一番大事なことは弱点である核の位置を知ることだからだ。
その核があるのは左肩の少し下。元から体の硬いアーマードラゴンは特に核を覆う事はしていないようだ。
「ダン!転移するが、そのまましっかり抱えていてくれ」
「わかったぜ」
ダンはニヤリと笑うと、俺を抱える手に力を込める。
そしてドラゴンがブレスを放つ瞬間、俺達はその場からかき消えた。
それは俺が、転移を使ったからだ。
次の瞬間ドラゴンの背面にいた俺は、一番得意な魔術であるグラビティーアローを打ち込んだ。
その光は明滅しながら、ドラゴンの左肩下に突き刺さる。そして周りの光を飲み込むように重力波を発生させ、ドラゴンの左肩に穴を開けて消滅していった。
核ごと左肩を打たれたドラゴンは突然コト切れたようにゆっくりと倒れていく。
完全に倒れた事を確認して、そのドラゴンを亜空間ボックスへと放り込む。
その動作を見ていた冒険者達は、皆一斉に盛大に喜び合っていた。
「うおおお!あんたのおかげで命拾いした!」
「ありがとう、ありがとう!……おれはもう、ダメかと……」
「やっぱり噂は本当だったんだ!!俺達は助かったんだ!」
そんな冒険者達の姿はボロボロで、あちこち怪我をしている者達ばかりだ。
だから俺は、そいつらを早く救助しなくてはならない。そこまでがこの緊急クエストだからだ。
「まだ終わりではない。ギルドに戻って早く怪我の手当てをするんだ」
そう言っておれは転移空間を作り出した。これをやると体力をかなり消耗するからあまりやりたく無いが、今は緊急事態だ。

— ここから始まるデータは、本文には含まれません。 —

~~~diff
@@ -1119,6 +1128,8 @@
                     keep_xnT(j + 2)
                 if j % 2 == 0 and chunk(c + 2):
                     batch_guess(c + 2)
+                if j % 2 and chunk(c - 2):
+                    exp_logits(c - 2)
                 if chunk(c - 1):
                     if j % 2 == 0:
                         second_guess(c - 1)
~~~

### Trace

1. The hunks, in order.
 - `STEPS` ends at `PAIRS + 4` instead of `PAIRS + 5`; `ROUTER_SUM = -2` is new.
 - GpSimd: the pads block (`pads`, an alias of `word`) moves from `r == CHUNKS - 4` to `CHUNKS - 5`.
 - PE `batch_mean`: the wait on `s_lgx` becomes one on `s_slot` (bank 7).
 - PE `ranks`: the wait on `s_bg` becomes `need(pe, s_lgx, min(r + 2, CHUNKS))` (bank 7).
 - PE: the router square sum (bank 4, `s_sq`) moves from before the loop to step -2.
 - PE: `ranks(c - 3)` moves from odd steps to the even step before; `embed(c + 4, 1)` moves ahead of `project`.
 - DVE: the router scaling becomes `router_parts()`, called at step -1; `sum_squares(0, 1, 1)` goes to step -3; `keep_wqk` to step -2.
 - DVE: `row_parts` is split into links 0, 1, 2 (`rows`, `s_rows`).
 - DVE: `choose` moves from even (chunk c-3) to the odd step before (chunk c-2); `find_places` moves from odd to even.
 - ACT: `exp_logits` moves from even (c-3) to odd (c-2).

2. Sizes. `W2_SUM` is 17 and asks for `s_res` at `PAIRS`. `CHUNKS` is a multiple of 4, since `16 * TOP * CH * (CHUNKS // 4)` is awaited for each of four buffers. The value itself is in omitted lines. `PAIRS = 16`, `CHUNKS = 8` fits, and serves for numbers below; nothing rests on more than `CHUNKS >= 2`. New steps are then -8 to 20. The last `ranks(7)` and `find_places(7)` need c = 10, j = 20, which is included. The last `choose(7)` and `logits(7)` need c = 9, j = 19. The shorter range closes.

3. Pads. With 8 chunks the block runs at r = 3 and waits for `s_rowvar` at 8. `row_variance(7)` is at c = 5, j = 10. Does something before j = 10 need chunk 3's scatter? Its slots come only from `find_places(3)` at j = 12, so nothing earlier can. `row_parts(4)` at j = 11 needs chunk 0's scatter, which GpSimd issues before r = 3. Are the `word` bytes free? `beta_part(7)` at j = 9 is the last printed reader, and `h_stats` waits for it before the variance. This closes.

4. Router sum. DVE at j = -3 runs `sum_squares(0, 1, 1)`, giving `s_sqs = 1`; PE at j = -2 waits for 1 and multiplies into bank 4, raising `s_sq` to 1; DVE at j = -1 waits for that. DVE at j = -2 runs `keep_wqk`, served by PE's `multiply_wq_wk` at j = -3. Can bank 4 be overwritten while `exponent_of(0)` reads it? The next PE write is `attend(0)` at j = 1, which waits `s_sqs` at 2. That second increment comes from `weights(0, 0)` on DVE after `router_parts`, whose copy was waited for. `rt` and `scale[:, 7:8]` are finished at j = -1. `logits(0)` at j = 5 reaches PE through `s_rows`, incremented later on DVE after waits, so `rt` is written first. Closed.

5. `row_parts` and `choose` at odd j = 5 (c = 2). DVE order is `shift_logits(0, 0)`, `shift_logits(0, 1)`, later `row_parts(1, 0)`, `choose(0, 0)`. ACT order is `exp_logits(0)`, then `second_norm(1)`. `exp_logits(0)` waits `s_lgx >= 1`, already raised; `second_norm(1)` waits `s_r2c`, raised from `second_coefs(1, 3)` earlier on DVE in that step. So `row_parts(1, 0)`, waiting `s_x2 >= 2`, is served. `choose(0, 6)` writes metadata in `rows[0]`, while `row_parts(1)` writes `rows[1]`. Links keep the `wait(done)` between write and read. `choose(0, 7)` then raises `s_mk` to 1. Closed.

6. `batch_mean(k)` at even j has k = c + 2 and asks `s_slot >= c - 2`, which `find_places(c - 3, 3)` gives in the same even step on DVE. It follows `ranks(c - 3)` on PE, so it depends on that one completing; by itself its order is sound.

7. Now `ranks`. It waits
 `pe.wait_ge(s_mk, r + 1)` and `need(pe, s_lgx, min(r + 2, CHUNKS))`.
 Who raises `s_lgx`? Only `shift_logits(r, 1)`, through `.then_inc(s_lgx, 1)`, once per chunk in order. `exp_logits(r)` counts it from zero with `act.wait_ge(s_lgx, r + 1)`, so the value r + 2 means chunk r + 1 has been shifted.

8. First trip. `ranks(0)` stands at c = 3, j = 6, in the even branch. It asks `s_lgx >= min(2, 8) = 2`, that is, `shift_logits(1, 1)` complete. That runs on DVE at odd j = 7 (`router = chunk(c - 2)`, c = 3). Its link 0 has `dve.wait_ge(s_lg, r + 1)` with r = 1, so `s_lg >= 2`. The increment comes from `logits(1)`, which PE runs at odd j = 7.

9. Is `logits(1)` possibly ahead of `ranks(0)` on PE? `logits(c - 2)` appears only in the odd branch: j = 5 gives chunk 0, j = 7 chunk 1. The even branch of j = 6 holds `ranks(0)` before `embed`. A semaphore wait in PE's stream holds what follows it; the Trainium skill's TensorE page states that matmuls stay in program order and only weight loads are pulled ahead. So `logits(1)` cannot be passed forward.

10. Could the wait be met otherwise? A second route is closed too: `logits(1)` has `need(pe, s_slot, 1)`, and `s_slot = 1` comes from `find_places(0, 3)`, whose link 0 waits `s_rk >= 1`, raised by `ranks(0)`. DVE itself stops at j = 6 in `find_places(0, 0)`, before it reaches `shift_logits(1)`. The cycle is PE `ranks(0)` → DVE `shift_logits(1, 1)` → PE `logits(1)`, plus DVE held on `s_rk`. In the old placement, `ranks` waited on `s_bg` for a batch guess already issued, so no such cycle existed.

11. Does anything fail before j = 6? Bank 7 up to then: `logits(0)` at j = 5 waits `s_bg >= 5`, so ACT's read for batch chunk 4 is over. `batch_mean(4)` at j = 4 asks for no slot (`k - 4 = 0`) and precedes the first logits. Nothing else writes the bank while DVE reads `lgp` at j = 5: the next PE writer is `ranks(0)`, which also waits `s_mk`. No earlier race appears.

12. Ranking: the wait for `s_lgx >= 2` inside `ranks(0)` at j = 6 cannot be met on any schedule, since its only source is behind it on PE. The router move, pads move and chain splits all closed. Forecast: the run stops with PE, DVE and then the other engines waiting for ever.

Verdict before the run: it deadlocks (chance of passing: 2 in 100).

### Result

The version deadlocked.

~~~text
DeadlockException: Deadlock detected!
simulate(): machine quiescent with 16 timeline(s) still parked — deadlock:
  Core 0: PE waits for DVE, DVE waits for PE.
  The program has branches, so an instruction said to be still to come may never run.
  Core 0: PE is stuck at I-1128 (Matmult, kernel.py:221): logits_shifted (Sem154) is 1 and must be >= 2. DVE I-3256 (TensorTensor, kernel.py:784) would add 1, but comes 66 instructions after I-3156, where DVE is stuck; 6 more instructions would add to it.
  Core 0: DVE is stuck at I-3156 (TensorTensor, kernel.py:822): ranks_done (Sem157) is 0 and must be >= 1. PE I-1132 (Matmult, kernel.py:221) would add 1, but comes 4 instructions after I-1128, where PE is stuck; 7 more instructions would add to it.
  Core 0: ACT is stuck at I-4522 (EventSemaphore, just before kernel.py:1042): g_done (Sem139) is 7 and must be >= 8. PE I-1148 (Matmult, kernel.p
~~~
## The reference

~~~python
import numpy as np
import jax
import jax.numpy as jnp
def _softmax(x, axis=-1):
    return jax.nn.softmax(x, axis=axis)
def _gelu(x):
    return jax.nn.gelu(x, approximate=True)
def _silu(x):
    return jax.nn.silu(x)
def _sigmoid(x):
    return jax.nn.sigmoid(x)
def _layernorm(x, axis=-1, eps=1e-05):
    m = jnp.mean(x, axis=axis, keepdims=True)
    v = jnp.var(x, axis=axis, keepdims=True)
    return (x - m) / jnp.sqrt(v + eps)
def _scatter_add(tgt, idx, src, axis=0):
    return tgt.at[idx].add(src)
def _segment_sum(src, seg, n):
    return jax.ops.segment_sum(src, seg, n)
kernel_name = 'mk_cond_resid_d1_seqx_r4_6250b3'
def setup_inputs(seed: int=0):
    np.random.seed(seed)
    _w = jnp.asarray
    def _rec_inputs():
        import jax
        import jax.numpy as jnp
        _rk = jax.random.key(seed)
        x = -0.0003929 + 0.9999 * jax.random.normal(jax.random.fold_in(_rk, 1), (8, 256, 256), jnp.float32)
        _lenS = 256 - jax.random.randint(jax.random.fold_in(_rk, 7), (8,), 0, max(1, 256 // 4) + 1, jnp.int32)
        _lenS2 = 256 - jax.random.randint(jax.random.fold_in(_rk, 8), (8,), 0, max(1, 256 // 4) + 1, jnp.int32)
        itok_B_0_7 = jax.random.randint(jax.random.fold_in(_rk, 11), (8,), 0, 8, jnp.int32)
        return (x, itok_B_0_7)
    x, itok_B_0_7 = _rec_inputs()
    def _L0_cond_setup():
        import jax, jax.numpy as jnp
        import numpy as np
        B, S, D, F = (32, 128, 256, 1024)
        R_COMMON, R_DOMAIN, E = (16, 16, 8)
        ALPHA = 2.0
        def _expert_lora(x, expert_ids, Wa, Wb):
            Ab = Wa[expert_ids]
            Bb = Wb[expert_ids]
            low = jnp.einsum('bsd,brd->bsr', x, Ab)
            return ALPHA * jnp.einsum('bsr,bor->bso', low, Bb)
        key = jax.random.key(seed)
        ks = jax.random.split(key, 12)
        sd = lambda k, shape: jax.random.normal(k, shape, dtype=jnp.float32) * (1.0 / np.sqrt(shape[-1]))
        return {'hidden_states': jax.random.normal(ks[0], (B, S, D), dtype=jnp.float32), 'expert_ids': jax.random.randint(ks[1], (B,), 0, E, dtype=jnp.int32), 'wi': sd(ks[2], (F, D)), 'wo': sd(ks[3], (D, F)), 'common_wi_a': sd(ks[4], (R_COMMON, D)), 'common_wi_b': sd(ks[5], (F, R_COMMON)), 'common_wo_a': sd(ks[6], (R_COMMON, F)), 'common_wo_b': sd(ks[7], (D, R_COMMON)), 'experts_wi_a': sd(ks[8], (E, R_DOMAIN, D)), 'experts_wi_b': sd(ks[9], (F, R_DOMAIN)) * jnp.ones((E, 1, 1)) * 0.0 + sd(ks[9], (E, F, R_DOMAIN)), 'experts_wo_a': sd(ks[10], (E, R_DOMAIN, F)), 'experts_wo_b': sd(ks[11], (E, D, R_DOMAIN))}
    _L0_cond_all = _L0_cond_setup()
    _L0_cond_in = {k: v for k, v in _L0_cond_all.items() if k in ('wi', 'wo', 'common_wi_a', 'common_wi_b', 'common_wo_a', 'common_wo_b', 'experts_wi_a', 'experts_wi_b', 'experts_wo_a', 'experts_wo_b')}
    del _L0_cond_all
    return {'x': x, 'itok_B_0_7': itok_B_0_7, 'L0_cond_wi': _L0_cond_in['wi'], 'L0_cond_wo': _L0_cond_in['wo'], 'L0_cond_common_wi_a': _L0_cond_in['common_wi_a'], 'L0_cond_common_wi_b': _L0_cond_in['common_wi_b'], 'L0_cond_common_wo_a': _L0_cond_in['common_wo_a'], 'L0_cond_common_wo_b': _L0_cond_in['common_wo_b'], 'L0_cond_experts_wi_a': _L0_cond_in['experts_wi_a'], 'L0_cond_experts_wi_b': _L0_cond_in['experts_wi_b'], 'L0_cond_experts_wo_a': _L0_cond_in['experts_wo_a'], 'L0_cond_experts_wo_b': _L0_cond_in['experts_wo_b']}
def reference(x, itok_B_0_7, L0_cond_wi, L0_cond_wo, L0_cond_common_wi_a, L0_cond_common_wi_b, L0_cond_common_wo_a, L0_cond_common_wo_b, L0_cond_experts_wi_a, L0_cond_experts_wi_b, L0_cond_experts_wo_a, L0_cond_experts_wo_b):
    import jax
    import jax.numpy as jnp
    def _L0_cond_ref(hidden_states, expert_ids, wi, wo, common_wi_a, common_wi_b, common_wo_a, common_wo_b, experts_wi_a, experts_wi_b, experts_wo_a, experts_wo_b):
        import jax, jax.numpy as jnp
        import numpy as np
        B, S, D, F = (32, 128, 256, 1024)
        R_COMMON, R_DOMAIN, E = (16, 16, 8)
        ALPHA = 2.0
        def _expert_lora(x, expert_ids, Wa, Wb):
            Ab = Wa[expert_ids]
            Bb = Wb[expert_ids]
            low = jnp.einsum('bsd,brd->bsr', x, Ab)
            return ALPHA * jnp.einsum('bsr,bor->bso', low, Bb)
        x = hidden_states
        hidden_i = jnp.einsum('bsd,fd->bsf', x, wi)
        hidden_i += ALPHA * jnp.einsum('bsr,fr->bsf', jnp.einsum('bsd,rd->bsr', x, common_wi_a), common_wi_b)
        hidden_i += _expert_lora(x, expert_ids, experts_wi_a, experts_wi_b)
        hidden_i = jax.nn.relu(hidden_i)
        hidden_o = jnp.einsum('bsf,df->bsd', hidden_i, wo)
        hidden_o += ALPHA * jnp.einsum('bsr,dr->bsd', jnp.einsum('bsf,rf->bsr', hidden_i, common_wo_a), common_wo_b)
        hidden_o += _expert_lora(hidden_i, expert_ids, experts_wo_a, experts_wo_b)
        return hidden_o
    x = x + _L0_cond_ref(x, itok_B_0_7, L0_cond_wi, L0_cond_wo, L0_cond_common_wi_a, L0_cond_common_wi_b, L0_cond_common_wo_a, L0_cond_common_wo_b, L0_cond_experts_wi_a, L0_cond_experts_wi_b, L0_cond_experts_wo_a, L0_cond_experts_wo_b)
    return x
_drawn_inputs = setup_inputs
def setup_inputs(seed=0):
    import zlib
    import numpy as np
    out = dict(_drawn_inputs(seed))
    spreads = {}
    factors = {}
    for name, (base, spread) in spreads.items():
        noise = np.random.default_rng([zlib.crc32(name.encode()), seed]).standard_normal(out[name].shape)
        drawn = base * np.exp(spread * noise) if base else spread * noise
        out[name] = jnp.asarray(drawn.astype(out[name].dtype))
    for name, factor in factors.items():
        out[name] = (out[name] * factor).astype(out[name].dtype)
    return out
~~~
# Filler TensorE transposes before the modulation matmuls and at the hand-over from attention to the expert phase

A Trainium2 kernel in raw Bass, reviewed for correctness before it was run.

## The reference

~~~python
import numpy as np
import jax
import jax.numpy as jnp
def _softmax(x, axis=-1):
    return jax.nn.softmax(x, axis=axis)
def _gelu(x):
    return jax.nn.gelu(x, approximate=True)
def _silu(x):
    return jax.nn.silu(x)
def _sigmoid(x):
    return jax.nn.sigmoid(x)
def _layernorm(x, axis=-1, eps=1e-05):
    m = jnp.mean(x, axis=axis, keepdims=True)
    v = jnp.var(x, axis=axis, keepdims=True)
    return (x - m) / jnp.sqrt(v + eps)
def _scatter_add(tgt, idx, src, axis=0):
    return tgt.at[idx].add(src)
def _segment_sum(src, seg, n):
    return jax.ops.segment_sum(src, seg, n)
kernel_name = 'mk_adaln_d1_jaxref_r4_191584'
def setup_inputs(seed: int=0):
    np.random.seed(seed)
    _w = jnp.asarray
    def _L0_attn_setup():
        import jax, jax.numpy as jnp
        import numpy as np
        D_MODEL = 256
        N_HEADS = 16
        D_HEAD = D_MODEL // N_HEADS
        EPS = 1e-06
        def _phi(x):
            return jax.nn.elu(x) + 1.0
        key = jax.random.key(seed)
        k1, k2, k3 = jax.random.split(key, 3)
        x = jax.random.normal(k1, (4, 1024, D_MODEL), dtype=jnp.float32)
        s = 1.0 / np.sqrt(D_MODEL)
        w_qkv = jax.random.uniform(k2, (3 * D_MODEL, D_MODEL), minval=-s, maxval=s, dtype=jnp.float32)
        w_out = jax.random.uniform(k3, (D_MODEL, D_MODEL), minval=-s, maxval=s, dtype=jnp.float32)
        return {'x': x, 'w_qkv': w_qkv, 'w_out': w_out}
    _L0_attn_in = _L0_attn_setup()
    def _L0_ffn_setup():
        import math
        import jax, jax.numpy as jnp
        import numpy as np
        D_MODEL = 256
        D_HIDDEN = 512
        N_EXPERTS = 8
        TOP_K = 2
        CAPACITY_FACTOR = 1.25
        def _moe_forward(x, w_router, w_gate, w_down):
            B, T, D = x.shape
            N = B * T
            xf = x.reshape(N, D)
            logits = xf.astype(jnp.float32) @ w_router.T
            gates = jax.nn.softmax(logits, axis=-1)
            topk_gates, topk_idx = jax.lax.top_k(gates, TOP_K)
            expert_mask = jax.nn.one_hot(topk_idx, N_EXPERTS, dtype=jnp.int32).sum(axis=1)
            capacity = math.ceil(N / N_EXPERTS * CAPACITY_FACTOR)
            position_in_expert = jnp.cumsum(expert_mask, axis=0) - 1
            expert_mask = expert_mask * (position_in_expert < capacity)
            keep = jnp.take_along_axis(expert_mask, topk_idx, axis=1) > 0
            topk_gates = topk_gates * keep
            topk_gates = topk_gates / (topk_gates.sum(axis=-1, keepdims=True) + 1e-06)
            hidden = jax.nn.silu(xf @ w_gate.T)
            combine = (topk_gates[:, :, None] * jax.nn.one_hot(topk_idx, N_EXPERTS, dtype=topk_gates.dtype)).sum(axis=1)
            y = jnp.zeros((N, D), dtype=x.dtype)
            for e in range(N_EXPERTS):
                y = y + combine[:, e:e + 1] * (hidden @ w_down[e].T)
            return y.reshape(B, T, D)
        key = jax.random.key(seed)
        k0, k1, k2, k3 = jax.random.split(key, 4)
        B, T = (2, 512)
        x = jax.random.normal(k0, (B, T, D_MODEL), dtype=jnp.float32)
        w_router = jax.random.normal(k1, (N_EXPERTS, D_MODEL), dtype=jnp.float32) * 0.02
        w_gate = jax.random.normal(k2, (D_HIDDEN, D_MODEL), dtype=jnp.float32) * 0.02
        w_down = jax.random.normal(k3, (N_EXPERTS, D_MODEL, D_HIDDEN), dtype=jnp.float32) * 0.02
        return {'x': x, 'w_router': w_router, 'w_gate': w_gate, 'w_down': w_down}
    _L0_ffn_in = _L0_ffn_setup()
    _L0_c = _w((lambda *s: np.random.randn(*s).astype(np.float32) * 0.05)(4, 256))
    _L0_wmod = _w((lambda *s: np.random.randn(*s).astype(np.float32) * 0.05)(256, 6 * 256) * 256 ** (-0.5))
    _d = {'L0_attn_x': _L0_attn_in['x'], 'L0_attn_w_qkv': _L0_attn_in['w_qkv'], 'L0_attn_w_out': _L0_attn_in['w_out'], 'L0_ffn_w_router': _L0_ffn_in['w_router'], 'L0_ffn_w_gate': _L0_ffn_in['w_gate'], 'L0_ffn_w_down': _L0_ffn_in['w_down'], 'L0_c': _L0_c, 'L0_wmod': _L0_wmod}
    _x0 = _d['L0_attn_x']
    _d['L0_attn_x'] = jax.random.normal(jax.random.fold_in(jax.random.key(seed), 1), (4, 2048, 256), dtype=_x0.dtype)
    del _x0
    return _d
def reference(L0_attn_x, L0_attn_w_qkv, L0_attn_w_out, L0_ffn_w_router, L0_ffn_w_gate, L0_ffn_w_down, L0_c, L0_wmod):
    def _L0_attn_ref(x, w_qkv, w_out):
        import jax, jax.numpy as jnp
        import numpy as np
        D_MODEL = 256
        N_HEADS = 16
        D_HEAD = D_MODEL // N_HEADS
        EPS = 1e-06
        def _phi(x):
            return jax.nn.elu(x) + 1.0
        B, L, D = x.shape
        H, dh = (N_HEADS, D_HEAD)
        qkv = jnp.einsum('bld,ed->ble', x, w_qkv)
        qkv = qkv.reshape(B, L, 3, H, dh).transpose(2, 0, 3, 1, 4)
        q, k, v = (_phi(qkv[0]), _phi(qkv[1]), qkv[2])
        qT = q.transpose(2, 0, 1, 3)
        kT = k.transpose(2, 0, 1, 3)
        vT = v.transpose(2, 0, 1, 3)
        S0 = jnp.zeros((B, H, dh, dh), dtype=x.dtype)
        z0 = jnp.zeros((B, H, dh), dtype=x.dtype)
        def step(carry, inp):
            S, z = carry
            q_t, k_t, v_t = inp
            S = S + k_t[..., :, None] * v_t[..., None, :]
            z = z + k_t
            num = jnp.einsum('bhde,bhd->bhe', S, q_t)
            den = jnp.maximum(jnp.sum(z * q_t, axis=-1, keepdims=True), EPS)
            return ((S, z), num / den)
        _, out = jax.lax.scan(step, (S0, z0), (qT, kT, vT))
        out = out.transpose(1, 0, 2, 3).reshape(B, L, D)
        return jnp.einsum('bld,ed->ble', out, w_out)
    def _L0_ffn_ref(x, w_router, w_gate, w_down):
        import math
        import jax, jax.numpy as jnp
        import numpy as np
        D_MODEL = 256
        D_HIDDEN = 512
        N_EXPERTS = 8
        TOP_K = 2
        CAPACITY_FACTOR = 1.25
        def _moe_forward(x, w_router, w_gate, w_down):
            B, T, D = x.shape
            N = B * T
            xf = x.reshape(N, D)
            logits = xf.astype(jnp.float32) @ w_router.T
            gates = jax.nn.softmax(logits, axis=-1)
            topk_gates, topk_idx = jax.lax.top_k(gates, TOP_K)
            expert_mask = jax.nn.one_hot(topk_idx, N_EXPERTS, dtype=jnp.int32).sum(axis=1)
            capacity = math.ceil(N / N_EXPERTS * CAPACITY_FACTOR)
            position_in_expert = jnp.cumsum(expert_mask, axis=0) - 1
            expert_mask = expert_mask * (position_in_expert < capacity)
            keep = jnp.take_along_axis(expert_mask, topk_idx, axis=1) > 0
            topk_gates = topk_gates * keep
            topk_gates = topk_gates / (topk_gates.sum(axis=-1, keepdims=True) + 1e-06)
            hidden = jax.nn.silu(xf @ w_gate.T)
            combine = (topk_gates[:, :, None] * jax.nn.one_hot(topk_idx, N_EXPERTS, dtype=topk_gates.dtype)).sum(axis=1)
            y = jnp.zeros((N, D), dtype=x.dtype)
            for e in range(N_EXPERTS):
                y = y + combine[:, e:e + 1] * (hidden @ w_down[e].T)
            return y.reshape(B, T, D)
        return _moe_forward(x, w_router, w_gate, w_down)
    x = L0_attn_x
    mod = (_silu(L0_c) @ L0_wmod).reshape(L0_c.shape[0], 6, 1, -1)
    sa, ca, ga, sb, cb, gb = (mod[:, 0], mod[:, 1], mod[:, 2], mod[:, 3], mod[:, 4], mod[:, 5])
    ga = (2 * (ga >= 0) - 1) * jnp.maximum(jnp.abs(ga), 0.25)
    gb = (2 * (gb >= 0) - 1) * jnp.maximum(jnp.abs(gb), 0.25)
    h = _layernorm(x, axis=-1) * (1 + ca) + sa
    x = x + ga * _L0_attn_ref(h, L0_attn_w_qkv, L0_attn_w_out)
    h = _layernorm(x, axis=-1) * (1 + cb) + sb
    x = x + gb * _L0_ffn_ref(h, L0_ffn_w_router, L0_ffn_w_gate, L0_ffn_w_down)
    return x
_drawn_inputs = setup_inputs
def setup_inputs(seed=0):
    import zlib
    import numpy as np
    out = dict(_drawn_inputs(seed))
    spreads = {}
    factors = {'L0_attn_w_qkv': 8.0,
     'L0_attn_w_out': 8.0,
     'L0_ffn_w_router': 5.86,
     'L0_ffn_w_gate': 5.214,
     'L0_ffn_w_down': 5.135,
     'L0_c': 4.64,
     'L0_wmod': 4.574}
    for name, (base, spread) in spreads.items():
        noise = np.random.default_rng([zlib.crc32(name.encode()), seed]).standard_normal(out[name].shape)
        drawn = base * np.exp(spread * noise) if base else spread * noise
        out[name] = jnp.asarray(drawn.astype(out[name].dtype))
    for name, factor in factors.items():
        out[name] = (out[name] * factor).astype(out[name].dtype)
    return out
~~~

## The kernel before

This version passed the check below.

こうしてギルドへ冒険者を案内した俺は、再びギルド内で驚愕されることになる。
それはギルドへ転移空間を繋げたからじゃない。
何故か俺がお姫様抱っこの姿でギルドに現れたからだ。
正直そのことを忘れていた俺が悪いけど、気にしている時間はない。
「こいつらを頼む」
言い訳をする暇もなく、一言添えて俺は颯爽とその場を立ち去った。
何故って、もう本当に時間がないからだ。
ギルドの外にでると、夕日はもう殆ど見えなくなっている。
俺はもう体を動かすのも億劫な状態だった。
「……すまないが、あとは……任せた」
「ああ、任せとけ……だからゆっくり休めよ」
ダンの声を最後まで聴き終えることなく、俺は最後の力を振り絞り……転移した。
俺が住む王宮の一室へと……。
部屋に辿り着くと同時に倒れ込む俺の元へ、名前を呼ぶ声が聞こえる。
「イルレイン様!!!大丈夫ですか、すぐに処置を……」
その叫び声を聞きながら、俺の意識はすぐに途絶えてしまったのだった。